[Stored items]

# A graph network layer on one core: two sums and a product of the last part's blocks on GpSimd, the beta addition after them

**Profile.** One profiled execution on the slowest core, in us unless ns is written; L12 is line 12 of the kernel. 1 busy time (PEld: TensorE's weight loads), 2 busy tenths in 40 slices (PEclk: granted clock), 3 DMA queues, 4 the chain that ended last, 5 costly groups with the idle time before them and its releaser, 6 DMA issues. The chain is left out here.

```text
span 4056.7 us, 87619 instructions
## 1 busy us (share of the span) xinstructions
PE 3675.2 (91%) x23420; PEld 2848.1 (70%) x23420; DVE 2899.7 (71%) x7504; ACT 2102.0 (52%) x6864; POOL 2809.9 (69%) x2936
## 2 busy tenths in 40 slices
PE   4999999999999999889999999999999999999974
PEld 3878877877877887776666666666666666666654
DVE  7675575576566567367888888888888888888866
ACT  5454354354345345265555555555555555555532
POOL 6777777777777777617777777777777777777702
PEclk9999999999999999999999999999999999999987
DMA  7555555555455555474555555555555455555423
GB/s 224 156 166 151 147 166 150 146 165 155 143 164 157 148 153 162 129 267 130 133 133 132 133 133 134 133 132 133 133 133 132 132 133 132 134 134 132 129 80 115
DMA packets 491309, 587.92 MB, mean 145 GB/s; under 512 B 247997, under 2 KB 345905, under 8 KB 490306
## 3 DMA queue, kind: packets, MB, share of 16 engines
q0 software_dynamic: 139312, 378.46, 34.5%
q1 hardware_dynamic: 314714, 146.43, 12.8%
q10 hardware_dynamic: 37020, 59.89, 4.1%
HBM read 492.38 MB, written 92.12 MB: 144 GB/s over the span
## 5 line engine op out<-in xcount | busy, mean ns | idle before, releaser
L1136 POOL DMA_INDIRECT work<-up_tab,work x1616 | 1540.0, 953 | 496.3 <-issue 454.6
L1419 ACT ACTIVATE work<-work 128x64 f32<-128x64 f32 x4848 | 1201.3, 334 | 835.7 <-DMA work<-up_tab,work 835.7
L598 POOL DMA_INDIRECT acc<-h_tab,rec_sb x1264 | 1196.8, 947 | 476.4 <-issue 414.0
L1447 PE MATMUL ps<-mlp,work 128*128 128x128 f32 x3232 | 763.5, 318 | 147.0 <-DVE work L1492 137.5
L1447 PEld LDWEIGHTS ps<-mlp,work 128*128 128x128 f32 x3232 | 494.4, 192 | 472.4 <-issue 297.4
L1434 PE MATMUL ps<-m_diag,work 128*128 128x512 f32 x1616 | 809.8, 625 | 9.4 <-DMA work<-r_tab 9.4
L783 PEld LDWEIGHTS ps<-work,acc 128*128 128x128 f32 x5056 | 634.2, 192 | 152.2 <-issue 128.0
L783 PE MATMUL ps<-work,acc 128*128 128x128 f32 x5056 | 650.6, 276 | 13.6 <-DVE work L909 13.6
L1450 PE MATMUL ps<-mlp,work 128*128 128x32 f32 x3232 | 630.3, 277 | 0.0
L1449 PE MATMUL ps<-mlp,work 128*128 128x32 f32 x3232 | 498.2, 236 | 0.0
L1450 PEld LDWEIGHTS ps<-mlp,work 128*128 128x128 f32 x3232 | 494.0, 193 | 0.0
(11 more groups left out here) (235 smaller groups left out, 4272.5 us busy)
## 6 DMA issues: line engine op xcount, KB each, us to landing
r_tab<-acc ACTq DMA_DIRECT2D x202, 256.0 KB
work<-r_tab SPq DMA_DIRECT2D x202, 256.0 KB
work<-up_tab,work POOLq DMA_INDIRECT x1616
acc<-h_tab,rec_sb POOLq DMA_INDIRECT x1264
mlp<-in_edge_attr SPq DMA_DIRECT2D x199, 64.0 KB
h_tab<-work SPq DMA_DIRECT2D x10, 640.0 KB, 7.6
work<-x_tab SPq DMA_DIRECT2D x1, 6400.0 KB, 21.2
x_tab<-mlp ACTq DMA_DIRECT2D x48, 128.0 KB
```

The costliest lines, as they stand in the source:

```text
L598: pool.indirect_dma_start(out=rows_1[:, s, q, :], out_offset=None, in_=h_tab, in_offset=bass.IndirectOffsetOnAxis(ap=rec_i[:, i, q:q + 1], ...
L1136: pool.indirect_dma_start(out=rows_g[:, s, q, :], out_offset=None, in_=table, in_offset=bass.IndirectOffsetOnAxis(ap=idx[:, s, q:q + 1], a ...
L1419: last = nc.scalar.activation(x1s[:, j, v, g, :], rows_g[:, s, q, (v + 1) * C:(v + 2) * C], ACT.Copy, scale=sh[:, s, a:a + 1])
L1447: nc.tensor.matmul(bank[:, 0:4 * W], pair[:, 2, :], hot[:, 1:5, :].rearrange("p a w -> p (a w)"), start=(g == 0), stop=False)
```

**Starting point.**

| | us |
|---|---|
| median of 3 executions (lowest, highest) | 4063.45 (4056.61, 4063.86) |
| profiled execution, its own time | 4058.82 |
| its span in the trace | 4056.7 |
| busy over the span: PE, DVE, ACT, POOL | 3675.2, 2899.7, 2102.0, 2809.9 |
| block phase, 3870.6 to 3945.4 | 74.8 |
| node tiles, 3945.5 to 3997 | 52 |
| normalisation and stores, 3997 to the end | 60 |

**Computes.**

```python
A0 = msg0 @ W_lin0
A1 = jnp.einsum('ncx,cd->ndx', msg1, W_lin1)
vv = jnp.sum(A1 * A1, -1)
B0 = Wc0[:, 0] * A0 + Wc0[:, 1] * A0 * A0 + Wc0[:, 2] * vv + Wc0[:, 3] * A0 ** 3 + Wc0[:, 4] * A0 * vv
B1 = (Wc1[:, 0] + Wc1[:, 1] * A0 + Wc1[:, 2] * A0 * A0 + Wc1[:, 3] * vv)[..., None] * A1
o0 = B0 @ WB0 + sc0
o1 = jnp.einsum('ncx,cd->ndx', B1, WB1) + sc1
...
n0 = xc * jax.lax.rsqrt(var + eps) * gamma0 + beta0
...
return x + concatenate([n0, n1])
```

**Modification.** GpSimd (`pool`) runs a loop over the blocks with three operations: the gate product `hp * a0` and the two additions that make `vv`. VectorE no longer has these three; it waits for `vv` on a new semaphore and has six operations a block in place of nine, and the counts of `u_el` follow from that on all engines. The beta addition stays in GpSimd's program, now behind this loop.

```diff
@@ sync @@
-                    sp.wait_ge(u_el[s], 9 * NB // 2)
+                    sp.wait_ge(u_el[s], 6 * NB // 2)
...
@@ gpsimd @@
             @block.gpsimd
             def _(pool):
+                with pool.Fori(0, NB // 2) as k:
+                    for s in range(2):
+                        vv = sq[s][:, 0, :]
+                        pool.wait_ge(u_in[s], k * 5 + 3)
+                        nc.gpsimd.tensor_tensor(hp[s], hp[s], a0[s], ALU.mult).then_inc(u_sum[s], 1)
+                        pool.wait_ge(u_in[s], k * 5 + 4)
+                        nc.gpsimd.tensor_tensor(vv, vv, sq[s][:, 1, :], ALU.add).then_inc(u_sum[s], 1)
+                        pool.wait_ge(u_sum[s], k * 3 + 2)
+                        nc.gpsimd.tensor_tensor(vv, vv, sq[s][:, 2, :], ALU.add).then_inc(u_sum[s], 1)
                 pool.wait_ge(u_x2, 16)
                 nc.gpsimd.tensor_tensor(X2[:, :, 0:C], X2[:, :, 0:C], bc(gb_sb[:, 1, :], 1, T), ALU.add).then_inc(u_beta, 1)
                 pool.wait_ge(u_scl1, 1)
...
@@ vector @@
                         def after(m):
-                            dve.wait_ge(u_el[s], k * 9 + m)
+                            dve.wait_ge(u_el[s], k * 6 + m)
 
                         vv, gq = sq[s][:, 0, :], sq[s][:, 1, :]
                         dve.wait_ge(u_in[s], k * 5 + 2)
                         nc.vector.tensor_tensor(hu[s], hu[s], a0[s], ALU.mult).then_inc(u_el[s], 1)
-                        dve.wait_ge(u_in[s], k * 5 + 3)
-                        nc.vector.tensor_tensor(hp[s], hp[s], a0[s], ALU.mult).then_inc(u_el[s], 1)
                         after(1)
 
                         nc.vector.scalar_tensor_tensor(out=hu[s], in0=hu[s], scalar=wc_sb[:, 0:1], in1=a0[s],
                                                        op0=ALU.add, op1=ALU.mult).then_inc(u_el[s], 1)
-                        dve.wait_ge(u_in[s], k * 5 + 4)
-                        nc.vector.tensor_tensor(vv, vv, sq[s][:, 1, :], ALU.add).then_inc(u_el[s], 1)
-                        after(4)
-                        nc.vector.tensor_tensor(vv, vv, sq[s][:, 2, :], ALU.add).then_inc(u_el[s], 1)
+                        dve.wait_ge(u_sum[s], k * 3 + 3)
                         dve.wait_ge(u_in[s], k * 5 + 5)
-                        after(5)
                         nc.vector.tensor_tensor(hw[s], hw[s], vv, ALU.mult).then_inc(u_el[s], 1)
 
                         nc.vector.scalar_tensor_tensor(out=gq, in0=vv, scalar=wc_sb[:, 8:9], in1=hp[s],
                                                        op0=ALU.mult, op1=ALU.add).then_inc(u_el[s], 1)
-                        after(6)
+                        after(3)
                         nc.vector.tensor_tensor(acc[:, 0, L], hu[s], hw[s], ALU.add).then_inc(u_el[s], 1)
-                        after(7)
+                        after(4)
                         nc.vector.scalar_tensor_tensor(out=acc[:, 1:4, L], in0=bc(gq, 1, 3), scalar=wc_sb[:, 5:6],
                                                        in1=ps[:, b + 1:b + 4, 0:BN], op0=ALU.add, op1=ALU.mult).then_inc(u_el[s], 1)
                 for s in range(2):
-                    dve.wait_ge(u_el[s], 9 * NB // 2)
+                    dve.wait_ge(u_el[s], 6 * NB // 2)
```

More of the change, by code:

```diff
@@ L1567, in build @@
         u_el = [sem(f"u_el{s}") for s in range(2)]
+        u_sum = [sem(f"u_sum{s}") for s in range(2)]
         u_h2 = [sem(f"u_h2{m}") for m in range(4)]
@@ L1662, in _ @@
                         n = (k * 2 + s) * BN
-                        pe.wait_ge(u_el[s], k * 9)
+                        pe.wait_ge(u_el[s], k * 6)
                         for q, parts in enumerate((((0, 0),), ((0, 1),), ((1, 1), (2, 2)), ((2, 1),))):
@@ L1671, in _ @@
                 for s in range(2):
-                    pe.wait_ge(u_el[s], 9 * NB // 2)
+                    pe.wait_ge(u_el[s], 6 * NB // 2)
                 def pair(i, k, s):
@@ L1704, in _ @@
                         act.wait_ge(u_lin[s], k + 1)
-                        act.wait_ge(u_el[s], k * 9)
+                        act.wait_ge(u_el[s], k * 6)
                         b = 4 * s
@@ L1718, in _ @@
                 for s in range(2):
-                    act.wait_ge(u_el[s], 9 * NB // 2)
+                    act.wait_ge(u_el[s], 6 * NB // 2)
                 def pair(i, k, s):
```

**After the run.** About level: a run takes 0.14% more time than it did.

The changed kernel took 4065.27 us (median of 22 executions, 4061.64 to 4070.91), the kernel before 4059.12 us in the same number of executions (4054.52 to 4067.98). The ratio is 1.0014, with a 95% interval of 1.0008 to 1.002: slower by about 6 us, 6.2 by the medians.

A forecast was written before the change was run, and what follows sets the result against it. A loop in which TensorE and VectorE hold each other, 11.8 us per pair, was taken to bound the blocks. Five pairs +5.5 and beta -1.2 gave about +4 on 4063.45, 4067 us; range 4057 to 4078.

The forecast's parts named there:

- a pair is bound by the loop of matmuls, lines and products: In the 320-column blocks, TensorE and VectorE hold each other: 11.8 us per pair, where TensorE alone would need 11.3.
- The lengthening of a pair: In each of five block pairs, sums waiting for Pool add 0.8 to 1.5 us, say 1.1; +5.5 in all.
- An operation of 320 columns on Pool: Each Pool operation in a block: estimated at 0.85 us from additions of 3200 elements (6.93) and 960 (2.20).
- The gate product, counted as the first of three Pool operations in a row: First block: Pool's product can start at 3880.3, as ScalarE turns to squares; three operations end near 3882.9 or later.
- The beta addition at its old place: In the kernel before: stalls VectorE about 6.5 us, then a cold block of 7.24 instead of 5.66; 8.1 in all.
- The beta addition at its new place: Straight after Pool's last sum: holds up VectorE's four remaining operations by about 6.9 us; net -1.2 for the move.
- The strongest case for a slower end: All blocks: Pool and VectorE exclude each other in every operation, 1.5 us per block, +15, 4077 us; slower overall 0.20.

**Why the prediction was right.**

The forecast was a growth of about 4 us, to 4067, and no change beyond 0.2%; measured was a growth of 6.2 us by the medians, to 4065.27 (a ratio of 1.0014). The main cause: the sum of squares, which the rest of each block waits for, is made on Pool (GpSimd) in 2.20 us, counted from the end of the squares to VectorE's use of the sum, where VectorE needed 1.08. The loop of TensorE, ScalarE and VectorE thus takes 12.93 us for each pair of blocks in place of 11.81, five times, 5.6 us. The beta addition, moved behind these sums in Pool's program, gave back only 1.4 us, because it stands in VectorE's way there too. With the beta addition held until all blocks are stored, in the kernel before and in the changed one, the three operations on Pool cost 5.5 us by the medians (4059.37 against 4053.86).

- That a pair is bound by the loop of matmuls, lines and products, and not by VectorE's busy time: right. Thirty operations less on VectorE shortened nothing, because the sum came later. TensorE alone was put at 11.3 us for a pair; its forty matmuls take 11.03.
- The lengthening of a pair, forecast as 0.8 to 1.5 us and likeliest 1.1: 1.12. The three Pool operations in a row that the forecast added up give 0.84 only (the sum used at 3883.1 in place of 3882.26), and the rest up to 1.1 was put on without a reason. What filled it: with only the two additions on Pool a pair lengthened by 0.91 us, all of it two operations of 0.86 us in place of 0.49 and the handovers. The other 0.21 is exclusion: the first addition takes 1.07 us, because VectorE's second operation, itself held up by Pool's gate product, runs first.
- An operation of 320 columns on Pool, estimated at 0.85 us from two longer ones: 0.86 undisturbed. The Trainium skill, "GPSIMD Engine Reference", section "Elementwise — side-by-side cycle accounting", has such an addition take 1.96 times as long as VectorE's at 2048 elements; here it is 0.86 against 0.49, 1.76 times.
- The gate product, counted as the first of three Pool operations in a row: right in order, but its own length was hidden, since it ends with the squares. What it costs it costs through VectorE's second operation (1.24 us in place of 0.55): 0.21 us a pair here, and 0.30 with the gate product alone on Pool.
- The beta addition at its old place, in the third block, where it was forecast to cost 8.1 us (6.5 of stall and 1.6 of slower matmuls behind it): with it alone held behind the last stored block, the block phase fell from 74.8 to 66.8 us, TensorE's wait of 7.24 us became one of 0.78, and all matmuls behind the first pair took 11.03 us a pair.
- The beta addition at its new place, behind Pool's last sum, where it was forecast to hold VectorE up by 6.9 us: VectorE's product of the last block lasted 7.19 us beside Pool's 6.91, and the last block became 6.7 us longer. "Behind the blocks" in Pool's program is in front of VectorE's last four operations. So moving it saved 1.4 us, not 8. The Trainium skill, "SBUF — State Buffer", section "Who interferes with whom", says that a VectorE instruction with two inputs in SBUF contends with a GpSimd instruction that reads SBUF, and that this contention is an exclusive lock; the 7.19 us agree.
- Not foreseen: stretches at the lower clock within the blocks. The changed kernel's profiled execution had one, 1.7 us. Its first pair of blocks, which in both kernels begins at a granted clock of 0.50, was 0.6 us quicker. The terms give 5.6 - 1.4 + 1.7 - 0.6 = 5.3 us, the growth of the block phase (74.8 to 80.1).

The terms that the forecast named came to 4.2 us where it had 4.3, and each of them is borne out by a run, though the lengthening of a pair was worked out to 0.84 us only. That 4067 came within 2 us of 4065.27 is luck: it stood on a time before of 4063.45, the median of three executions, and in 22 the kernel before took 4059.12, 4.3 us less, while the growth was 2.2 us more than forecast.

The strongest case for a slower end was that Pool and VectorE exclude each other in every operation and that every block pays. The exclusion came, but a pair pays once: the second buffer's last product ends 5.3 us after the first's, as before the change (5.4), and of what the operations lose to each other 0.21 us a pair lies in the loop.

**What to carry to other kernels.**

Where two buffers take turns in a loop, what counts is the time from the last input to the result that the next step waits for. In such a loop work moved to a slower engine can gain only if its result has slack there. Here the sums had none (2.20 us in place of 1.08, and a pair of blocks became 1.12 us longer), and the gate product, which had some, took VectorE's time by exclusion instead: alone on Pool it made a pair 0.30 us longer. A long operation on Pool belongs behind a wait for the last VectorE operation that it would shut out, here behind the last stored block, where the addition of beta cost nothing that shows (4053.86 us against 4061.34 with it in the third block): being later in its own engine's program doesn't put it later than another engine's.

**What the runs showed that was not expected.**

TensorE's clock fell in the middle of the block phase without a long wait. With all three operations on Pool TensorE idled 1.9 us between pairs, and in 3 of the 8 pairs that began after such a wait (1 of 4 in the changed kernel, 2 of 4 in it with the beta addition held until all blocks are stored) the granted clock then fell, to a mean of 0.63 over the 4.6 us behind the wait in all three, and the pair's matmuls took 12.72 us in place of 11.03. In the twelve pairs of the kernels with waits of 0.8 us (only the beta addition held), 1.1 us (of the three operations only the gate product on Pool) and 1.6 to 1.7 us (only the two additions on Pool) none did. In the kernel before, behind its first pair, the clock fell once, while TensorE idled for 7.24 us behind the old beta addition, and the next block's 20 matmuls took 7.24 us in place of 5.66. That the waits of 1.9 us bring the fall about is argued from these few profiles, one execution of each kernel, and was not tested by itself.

Exercise prompt:
Once you have found every line above holding the word "case", copy those lines.

Result for this task:
- The strongest case for a slower end: All blocks: Pool and VectorE exclude each other in every operation, 1.5 us per block, +15, 4077 us; slower overall 0.20.
The strongest case for a slower end was that Pool and VectorE exclude each other in every operation and that every block pays. The exclusion came, but a pair pays once: the second buffer's last product ends 5.3 us after the first's, as before the change (5.4), and of what the operations lose to each other 0.21 us a pair lies in the loop.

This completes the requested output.